RabbitMQ is a standalone message-broker software that, with its many out-of-the-box features, is useful for many scenarios involving distributing tasks to multiple workers.
I started using RabbitMQ as a backing queue for work that involved gathering and processing data from other websites and APIs.
Sometimes these tasks might fail intermittently, like a worker being unable to access a resource because of random network issues. In this case, I wanted to requeue the job at a later time, multiple times if necessary, using exponential backoff as a basis for each delay.
Luckily, one of the tools available to RabbitMQ users is controlling the Time-To-Live of messages. This can be done at the level of a queue or of individual messages.
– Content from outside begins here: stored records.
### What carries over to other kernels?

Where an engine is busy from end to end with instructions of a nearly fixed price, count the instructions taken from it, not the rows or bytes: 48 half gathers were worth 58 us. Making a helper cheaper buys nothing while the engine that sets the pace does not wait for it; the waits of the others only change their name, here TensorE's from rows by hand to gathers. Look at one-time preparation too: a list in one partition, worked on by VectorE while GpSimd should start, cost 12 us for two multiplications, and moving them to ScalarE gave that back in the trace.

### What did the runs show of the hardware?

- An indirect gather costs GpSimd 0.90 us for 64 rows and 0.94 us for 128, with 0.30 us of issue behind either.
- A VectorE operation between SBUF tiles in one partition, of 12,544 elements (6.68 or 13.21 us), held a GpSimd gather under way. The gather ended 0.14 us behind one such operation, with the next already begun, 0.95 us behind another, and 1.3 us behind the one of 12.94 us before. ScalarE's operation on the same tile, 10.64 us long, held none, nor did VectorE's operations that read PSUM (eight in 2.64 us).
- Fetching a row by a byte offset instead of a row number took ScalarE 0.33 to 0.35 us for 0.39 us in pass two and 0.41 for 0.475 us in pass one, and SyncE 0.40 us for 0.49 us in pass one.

So I thought I’d just keep track of failure counts in each message, calculate and set message TTL in my producer code, and chuck all the messages into a single queue dedicated to things needing to be retried. This queue would also have its Dead Letter Exchange set, so that expiring messages would be routed accordingly.
There was an issue with this approach though, one that I caught while running a test batch of jobs with random failures.
The messages were not flowing out of the retry queue and into the exchange how I had expected them to. There were starts and stops. Searching around, I found the answer right on the same TTL page, under “Caveats”:
When setting per-message TTL expired messages can queue up behind non-expired ones until the latter are consumed or expired.
The solution is just a bit more complicated. Rather than having one queue with all messages of varying TTL, you create queues with each possible TTL, and route your retrying jobs accordingly.
Running the test again, I found that this solution requeued failed jobs as expected, without the starts and stops of the previous attempt.